In many ways, Paul arrived at realism by default. He couldn’t embrace his father Ron Paul’s isolationism – that was never politically viable – but he recoiled at neoconservatism’s call for widespread intervention and regime-change. He understood America, stretched thin both economically and politically, lacked both the will and the way to roam abroad in search of monsters to destroy.
Yet the closer Paul moves toward realism – and to popular opinion on America’s role in the world – the closer he moves to Obama’s foreign policy. And in today’s Republican Party, that’s a big no-no.
Fellow Republicans like Marco Rubio have dismissed Paul as an isolationist. In another shot across the bow, Chris Christie called his foreign-policy libertarianism “a very dangerous idea.” John McCain was even more dismissive, shrugging off Paul and like-minded tea partiers as “wacko-birds.”
At a time when neoconservatives should have been discredited by the failures in Iraq and Afghanistan, their stark contrast to Obama’s foreign policy allows them to retain their hold on the GOP. Thus the party’s unwavering dedication to its anti-Obama compass keeps it firmly on the fringes of the foreign-policy debate.
There is room to challenge Obama and the Democrats. The president has failed to articulate a clear vision for America’s role in the world, so his actions often appear haphazard and aimless. For Republicans, the time is right to show they have a coherent set of prudent foreign policy principles. Such principles would be grounded not in ideology but in interests. The central question would be which actions best promote American security, legitimacy, and economic strength.
A realist Republican foreign policy would also acknowledge the limits of America’s ability to control outcomes. When the United States tries and fails to exercise power, as it did in Iraq and Afghanistan, the limits of its influence are laid bare.

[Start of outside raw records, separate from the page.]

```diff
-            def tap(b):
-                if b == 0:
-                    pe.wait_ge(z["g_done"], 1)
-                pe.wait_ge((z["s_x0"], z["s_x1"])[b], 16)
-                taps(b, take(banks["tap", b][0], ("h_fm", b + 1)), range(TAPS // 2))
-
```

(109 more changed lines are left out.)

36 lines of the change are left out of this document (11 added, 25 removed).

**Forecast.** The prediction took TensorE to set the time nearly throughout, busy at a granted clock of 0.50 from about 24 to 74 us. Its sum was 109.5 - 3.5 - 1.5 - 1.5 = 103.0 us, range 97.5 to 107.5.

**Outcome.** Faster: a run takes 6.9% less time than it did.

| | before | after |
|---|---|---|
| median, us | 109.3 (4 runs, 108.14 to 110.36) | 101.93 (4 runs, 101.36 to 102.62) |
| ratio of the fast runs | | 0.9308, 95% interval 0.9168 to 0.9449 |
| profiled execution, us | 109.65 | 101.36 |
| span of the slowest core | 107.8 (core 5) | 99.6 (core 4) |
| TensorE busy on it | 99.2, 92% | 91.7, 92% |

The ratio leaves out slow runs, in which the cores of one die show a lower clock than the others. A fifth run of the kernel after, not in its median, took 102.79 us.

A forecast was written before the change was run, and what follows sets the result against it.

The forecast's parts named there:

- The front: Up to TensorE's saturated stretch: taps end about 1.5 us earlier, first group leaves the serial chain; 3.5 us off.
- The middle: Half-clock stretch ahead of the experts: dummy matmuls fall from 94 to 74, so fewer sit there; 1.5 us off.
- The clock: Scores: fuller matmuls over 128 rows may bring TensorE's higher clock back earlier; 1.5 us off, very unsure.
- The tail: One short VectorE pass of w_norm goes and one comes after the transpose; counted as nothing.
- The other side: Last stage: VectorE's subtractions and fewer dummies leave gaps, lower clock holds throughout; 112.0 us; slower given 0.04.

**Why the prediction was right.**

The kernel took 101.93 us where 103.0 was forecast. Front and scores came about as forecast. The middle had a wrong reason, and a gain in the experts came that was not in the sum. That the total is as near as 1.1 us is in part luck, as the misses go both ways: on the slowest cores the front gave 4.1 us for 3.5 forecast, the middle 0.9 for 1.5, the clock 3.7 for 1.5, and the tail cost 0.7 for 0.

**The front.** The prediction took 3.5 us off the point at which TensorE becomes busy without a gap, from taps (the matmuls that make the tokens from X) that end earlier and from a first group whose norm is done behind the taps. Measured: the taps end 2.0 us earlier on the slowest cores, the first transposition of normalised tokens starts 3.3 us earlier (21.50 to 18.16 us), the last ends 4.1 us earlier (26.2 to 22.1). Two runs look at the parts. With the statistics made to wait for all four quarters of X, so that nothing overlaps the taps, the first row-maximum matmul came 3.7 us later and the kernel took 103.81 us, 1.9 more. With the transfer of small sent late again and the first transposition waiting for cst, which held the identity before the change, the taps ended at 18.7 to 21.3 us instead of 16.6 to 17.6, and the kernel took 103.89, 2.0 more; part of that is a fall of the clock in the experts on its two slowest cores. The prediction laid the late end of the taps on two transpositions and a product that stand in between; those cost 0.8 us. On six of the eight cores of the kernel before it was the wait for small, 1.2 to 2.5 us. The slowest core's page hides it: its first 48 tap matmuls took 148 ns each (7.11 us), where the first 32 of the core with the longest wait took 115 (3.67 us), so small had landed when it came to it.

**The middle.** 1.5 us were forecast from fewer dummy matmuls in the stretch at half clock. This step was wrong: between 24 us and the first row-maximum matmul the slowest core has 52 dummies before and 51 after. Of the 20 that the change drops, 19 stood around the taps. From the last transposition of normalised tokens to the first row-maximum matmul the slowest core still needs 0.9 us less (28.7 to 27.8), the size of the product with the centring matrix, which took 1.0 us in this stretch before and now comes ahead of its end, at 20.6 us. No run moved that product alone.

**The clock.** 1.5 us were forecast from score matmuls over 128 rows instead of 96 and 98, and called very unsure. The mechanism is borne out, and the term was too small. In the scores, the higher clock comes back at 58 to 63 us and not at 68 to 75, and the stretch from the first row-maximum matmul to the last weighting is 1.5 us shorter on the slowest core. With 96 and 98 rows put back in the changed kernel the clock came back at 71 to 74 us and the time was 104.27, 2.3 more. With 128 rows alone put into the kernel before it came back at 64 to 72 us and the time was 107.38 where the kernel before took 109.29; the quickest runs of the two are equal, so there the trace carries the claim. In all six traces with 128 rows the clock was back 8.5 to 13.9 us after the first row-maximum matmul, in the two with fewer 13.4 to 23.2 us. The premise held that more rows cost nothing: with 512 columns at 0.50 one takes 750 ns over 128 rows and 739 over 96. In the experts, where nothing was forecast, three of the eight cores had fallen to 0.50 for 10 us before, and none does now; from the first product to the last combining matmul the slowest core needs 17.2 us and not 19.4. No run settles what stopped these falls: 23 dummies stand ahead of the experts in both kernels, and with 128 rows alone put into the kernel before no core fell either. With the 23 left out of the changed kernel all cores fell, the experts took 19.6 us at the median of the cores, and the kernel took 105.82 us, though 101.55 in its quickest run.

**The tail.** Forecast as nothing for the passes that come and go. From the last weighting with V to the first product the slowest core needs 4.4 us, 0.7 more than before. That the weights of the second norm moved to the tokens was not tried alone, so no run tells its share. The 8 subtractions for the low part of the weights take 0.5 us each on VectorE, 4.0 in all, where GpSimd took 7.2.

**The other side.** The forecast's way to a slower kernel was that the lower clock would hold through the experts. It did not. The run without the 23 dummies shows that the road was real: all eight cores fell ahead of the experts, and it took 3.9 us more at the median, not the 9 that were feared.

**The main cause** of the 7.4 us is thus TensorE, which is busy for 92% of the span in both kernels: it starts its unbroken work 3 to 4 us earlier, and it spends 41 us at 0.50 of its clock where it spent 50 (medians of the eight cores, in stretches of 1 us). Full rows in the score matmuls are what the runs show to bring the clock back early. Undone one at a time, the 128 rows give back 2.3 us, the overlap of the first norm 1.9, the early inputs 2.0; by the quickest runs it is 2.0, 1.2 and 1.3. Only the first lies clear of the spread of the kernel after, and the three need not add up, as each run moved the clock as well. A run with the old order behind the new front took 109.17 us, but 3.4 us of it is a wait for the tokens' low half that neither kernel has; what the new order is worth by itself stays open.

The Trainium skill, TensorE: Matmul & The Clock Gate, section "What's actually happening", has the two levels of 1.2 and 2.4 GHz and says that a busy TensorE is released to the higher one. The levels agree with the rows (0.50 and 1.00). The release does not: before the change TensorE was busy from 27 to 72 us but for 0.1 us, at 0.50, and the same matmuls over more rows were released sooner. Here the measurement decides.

As such, Republicans should promote a vision of the US in the world that shapes rather than dictates outcomes. Guided by this vision, America would help build regional coalitions but not lead them. It would rely on economic and diplomatic strategies far more than military ones. This approach would slash the cost of American foreign policy, satisfying deficit-minded Republicans while recognizing the country’s thin financial resources.
A voice of principled realism that clearly outlined a philosophy for American intervention could return Republicans to foreign policy ascendancy. But before they get there, they have to acknowledge that the path forward brings them closer to Obama, not further away. If Republicans can’t do that, they’ll be in the wilderness for decades to come.
Nicole Hemmer, a research associate at the United States Studies Centre at the University of Sydney, teaches history at the University of Miami.